How exercise rehab can transform your dog

By Veterinary Nurse Donna Hall

Exercise programmes can make a huge difference to dogs which are suffering a loss of mobility, so I was over the moon to gain my Diploma in Canine Exercise Rehabilitation recently.

It is not very common for veterinary nurses to have this qualification and I believe it is not common in this area. The course took 14 months to complete and was very in-depth, but the hard work was worth it.

When I started my vet nurse training I was really interested in physiotherapy and four years ago I started running mobility clinics at Paragon.  As I progressed, I wanted to be able to do more.  

The diploma means I am qualified to actually prescribe a treatment with appropriate exercises to hopefully return them to full function.  Exercise rehab can be helpful for orthopaedic and neurological patients as well as dogs which have received an injury, as can happen with athletic or working breeds, plus dogs with mobility problems.

After surgery it can help dogs to get their leg back to how it should be in terms of joint range of motion and muscle strength and does it in a way which is pain-free and avoids causing trauma or risking recurrence of the injury. 

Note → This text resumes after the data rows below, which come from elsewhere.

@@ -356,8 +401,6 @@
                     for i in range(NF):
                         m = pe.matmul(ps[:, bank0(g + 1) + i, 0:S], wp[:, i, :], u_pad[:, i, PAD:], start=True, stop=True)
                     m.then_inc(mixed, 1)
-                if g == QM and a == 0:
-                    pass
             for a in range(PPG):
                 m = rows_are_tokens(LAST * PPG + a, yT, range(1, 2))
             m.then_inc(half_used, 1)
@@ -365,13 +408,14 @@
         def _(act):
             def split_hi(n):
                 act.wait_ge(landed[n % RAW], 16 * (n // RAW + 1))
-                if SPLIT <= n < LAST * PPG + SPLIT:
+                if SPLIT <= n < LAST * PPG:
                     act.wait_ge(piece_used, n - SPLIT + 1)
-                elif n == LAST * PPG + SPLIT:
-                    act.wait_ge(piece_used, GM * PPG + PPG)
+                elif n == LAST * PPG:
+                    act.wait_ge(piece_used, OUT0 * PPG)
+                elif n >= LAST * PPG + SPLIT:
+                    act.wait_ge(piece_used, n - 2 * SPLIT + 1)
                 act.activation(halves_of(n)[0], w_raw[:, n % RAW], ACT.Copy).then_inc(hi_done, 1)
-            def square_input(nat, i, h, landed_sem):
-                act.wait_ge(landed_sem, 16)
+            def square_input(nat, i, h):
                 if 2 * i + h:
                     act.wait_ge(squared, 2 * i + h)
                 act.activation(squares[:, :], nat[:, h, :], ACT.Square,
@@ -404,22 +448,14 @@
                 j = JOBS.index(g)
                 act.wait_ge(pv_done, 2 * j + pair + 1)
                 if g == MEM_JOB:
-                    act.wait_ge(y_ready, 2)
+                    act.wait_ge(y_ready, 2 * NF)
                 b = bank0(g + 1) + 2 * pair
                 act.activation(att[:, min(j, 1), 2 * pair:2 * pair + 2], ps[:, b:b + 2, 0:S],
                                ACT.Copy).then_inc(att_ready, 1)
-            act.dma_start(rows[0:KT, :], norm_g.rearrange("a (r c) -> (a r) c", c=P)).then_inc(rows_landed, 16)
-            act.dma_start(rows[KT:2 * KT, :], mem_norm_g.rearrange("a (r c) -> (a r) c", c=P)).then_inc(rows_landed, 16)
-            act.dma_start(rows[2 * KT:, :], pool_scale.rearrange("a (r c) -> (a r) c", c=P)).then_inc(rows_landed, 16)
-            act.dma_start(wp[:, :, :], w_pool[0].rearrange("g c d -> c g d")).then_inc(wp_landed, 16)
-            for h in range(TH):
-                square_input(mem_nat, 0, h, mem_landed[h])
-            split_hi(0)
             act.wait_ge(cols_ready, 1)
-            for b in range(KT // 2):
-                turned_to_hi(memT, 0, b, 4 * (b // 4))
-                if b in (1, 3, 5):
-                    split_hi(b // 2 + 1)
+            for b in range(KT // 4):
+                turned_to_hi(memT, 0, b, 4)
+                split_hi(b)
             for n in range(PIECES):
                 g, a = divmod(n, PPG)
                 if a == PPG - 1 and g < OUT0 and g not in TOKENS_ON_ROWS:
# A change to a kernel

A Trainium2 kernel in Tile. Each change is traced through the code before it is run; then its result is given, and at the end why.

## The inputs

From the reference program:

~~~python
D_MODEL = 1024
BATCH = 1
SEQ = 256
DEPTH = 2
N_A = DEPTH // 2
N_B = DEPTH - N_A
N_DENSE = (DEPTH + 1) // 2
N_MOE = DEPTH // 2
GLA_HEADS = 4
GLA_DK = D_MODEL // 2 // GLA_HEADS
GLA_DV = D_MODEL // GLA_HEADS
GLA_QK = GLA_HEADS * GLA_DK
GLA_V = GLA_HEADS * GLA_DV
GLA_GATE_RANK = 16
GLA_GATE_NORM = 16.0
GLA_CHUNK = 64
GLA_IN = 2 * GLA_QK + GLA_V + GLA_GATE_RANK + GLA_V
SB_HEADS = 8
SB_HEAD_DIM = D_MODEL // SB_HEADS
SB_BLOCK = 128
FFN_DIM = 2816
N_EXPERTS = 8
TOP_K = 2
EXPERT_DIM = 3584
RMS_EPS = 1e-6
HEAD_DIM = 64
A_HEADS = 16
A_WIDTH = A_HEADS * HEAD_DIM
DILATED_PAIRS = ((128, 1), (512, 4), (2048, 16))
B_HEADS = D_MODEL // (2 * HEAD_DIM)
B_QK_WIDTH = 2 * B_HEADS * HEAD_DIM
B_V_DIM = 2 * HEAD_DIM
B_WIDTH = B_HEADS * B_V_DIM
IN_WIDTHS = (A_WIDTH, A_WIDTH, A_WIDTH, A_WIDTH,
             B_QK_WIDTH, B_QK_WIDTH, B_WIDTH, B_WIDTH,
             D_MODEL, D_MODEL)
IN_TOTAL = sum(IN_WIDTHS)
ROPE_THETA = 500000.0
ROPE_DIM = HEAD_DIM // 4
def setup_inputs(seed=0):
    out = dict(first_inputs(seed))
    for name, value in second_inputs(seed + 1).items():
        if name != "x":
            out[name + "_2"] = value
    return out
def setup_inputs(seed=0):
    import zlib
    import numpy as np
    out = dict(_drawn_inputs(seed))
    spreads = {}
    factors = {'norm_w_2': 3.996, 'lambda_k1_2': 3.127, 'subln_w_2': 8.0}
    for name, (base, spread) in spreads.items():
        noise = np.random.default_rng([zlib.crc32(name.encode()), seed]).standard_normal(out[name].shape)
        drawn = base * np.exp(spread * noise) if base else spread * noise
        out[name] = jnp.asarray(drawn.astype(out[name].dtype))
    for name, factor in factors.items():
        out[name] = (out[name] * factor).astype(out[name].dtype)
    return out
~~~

With cases of arthritis, I will typically prescribe the owners with basic physio exercises which will slow down its progression. The exercises can help with pain relief, keeping joints functioning, and muscle strengthening.

Each case is different, so each programme is tailored specifically for each dog. We can use massage techniques; different ones have different benefits. Range of motion exercises help joints to move through their full range, which keeps the joint nourished.  These might include things like the dog moving from lying down to sit, or asking for a paw. Some are very basic and some can be developed into more complex exercises. 

I recently worked with Mandy, a Labrador who had surgery for a ruptured cruciate ligament. After her op we did hot and cold packs and then treatments including passive range of motion stretches on her stifle joint and sit stand exercises to help build muscles.

She is not on any pain relief now and can walk 30 minutes at a time including little hills, which is fantastic to see.  Previously she was obviously lame and couldn’t go for walks. 

Exercise rehabilitation can work wonders. It is very rewarding when they come back and you think, Oh my goodness it looks like a different dog!